I was wondering if you could be my daddy. Or tell me where to fnd him, or maybe just exchange words as to why I never met him. I was wondering if you could be my first love, and if a boy did anything less than love me, you would hurt them more than they could have hurt me so.

Now I was just wondering which one of you two share the same genes with me, because the other just learned to run away. Mama's gone so i grew up with unanswered questions. She left me and i lack knowledge of her. Then daddy left me, trying to save me from the dark place mama left me in. Two worlds apart, but car accidents was what stopped their derooted hearts. The ones that did beat for me at a point in time, the hearts i never shared unconditional love for. Yet still, the fault we find in time, finds within us the burden that it has to carry for us.

I always wondered how little me was to grow into a true woman one day. You weren't there for me to even look up to, instead i had to look past someone like you. And how was i supposed to love a man when you weren't there to show me any better. How could you even teach me something that you yourself never knew. There's a way words should reach men, and there's a way to hold them. And there's a fire in me that was always supposed to fuel them. And i blame you sometimes for the struggles I go through because i never even knew you.

And i grew my strengths on my own, and still to this day battle suppressed childhood pains that remain misunderstood. Am i like my mother or did i inherit daddy's traits. Something i'll never know.

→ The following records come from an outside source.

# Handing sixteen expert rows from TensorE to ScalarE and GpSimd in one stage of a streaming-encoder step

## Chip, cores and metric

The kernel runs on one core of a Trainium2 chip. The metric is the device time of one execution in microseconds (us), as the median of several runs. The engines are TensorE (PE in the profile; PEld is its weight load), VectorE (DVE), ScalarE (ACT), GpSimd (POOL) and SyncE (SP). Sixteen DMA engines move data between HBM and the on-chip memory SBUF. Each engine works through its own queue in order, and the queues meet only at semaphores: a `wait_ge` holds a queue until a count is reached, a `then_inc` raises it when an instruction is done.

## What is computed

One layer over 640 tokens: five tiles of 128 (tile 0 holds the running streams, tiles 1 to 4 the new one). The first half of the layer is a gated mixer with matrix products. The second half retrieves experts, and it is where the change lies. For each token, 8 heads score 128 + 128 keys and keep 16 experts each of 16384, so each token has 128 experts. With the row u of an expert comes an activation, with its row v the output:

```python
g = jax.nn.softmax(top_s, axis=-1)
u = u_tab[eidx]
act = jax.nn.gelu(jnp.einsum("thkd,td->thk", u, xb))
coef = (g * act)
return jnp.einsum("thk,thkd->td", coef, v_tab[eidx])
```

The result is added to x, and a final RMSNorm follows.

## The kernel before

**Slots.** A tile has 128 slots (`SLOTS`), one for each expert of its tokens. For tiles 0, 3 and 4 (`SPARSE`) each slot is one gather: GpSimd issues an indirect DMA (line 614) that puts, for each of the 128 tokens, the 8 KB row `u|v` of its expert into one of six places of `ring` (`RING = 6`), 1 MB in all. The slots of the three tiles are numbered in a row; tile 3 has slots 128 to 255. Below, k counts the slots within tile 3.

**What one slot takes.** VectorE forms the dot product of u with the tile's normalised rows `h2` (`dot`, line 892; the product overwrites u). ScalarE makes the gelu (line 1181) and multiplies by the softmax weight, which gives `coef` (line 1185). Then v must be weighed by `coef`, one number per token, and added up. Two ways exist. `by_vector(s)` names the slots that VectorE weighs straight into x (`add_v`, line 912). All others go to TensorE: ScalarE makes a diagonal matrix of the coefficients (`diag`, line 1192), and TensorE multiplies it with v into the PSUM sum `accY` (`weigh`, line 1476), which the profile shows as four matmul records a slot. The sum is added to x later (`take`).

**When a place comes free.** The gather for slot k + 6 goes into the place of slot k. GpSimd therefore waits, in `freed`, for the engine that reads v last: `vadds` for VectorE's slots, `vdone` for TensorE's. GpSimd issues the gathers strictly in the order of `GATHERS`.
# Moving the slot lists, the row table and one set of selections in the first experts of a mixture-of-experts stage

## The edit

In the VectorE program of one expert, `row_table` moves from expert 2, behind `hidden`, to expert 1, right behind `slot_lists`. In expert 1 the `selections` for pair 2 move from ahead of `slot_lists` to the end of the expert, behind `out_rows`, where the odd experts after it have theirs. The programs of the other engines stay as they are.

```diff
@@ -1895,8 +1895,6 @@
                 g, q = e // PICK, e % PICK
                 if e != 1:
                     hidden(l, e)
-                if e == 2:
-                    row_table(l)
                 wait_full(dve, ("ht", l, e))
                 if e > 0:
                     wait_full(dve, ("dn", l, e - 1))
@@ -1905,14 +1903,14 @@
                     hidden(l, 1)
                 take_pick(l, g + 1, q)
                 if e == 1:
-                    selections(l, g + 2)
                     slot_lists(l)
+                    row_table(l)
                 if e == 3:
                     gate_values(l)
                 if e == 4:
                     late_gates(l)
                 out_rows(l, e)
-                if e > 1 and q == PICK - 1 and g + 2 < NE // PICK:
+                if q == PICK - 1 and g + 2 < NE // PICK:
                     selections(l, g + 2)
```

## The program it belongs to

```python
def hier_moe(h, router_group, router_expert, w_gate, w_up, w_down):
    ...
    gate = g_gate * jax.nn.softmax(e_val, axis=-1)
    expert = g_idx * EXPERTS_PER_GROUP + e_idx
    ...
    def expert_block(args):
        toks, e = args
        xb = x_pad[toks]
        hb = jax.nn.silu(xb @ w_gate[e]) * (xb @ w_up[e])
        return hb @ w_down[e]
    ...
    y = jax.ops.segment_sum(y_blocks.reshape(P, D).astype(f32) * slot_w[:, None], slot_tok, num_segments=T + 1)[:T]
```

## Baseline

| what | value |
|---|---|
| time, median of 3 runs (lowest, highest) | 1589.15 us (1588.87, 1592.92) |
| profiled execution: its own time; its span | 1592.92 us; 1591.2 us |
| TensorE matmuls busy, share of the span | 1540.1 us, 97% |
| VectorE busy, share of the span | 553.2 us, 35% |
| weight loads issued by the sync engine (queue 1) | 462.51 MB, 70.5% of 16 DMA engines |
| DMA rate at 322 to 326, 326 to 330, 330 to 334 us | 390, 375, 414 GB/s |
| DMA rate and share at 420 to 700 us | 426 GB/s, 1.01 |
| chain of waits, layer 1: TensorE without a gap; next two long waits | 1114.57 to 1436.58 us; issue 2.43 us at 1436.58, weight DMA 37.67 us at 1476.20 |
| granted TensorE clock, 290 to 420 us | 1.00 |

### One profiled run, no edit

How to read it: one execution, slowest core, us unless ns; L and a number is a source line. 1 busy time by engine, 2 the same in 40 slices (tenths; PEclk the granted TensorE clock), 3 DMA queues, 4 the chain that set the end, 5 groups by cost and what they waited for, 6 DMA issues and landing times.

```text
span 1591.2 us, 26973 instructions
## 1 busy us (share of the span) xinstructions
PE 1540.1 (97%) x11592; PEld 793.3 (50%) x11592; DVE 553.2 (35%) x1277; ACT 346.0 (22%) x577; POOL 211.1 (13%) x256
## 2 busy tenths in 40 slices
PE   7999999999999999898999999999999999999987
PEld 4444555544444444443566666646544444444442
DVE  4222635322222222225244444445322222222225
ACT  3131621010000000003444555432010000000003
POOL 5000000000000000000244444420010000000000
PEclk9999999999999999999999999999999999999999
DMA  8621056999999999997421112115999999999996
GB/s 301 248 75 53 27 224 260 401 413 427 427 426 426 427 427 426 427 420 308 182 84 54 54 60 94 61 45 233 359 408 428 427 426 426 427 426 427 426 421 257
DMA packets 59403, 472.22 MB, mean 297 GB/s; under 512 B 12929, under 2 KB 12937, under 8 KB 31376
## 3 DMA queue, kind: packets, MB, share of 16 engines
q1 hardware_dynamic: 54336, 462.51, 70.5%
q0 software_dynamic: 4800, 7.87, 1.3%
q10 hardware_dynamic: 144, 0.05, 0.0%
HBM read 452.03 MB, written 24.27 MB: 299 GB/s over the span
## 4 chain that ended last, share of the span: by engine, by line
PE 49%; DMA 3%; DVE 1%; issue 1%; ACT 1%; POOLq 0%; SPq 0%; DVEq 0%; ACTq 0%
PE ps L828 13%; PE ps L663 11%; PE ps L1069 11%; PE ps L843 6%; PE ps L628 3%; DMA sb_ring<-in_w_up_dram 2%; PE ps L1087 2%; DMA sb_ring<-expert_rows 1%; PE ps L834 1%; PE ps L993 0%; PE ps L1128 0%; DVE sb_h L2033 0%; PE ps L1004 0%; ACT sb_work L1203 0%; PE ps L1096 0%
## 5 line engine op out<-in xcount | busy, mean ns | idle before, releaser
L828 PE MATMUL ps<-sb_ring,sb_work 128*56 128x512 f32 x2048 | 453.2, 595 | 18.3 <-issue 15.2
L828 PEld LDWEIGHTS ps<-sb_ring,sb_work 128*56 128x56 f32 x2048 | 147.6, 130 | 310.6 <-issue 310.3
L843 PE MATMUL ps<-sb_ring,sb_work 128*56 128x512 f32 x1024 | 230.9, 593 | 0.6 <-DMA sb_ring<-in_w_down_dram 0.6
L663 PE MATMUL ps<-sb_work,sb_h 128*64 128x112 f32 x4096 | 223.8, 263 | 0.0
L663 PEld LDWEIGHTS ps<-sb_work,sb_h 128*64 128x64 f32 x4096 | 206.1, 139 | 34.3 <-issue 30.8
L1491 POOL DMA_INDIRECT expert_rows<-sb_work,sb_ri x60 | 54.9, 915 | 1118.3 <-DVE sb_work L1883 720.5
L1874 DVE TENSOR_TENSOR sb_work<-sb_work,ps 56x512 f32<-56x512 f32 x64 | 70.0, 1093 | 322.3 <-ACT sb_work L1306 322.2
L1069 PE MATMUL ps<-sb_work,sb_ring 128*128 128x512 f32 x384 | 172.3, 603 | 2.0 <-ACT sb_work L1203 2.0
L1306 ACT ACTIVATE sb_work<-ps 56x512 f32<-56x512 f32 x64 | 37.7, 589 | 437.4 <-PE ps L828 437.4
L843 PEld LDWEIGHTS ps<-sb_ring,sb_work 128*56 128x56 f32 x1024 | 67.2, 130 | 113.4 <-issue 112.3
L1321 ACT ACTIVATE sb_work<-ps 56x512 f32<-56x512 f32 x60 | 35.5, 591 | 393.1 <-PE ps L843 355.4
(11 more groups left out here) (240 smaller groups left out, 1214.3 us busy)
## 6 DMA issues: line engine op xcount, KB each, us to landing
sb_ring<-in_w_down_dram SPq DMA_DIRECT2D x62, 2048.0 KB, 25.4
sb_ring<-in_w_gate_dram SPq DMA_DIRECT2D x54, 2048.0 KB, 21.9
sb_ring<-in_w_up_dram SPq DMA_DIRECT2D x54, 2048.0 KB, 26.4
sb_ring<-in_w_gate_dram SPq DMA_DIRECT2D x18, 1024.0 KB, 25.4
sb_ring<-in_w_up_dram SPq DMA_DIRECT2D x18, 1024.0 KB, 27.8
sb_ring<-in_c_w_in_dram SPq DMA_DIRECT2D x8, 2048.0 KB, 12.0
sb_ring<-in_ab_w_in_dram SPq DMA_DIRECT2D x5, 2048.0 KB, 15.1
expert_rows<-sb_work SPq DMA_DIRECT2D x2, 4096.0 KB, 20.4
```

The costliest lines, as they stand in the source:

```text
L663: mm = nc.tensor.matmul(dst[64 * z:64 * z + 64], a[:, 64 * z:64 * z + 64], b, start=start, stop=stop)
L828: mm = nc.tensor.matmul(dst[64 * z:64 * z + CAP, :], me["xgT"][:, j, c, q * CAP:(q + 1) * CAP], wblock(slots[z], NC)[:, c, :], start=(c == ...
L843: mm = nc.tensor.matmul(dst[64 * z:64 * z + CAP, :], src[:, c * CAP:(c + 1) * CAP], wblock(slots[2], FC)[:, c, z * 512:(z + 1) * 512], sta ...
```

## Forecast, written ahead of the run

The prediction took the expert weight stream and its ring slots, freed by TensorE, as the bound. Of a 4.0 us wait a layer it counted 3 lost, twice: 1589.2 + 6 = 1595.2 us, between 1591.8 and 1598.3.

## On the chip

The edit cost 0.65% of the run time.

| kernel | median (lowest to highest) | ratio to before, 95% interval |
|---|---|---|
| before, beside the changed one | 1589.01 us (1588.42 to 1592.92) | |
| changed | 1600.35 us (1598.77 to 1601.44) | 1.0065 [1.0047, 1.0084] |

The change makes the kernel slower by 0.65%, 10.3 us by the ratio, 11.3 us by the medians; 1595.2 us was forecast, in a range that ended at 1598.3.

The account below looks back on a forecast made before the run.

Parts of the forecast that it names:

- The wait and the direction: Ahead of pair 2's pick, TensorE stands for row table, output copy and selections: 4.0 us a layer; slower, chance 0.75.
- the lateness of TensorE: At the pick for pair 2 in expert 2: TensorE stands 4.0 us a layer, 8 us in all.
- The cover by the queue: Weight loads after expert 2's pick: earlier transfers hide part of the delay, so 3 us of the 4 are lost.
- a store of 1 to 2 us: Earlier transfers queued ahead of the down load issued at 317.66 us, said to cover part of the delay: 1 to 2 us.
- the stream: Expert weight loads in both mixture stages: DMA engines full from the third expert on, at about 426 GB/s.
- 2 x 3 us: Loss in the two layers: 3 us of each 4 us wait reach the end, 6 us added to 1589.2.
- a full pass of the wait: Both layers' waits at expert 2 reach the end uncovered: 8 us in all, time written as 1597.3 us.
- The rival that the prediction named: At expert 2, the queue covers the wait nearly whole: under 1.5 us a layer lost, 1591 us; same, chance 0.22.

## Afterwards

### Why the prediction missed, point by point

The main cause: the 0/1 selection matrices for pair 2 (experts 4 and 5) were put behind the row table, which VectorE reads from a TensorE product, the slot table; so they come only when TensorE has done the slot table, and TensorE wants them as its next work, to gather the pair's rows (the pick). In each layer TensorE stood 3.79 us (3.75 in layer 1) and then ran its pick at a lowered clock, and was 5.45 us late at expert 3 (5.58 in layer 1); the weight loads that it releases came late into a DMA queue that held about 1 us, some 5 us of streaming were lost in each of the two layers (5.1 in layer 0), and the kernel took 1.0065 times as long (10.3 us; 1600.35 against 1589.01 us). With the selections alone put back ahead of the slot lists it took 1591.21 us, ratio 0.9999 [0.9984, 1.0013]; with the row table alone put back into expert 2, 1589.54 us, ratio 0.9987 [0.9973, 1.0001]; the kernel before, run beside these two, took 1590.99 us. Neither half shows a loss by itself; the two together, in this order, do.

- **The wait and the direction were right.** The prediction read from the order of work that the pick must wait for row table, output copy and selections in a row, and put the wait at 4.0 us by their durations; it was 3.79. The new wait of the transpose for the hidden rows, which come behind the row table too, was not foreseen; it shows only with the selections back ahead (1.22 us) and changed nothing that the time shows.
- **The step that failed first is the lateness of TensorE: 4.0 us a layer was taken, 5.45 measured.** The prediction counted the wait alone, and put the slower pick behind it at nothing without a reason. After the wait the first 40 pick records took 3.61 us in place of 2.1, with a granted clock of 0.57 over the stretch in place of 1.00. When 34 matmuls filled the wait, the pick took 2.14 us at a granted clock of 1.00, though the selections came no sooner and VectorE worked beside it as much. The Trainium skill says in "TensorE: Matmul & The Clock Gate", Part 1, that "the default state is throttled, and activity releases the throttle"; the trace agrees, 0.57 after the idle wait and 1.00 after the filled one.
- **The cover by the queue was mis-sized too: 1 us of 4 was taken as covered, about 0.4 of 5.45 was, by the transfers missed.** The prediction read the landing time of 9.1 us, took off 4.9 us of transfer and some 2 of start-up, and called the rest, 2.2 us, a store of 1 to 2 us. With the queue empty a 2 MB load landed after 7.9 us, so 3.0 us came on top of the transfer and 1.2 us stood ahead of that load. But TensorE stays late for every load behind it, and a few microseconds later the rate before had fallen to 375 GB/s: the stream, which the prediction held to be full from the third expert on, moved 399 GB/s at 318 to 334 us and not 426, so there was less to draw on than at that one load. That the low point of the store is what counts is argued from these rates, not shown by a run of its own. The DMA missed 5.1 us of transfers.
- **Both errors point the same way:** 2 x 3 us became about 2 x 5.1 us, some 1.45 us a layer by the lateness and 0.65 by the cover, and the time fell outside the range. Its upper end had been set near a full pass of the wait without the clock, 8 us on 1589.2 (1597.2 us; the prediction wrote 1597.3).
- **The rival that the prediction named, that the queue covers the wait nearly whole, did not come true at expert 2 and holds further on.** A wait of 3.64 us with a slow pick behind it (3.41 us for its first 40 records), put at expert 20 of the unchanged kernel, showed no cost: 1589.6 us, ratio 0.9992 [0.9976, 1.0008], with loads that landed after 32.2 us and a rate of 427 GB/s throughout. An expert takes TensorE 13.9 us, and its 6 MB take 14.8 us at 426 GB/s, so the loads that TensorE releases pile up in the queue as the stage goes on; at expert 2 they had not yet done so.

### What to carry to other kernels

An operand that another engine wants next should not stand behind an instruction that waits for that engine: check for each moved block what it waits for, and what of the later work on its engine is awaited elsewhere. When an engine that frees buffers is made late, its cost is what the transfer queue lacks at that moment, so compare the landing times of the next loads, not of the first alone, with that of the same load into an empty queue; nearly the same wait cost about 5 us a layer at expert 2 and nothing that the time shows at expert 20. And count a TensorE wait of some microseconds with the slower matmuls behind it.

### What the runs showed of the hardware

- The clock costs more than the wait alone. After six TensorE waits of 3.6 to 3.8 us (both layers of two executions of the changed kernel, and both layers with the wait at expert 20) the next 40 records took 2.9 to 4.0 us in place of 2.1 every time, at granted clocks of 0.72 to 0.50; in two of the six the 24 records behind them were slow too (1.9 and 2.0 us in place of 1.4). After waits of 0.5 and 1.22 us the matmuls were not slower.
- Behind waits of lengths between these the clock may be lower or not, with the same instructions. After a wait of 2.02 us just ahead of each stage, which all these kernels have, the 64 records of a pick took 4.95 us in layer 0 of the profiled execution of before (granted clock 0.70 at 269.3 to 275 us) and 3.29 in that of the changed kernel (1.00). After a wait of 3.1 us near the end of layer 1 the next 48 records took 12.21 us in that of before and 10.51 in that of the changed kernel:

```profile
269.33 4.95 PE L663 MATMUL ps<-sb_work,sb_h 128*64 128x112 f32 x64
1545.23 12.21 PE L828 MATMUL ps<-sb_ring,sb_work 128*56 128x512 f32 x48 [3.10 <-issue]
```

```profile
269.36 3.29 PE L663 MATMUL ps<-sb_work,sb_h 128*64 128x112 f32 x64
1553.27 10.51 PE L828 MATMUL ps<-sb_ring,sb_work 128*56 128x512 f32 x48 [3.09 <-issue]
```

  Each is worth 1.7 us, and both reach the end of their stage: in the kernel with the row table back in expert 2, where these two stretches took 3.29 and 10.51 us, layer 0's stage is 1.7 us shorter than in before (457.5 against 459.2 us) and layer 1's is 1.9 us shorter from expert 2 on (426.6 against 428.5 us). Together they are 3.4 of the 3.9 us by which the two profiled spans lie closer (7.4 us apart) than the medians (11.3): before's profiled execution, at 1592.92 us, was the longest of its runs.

Two days now I told granny I am dying of thirst. She laughs as she hands me a bottle of Carib to drink. As if i had no sense at that young age to differentiate between beer and water. Begging for a morsel of food just to stay alive sometimes. Hoping that old man who looks at you with beastiality under his smile doesn't give me more than just a meal.

Growing pains was the sex and alcohol you call home. But is it even really home. I thought home was where the heart lies, but the faces i recall resembled where the heartless reside. Every crevice in my dust ridden heels conjured up a mile long story to tell of those dirt filled tracks i frequented. These feet of mine walked everywhere with no need for shoes, and it was all i knew. Thinking presents came early because I don't recall birthdays, I just got some new dumpster clothes and remained the happiest child alive. I didn't know any better. Yet I never wanted anything more.

And he once called me a Lotus Flower. Far from an alcoholic or a prostitute, I remained in my purest form. Grandma loved sex and died from an overdose of too many men inside of her they say. Mama was her sweet 16 money maker, until I became that flower that bloomed inside her. They called her Doll, and I know she always wore those ruby red lipsticks just like me. And i wonder too, what price daddy paid for mama that night. She was young and untouched just like the rest of his seeds he planted in every lost soul. At least so i have been told. Had he no sense of what loyalty was?

And then i sit and think. Well what good would i have even learned from mama and daddy. What good did they leave me. Not even love settled. I was just another unexpected pleasure chest affair. Or did mama and daddy departure from this world allow for the pickaxe to pry a foundation where black diamonds never pullulate? Because i was just a walking beautitude, and no one really knew.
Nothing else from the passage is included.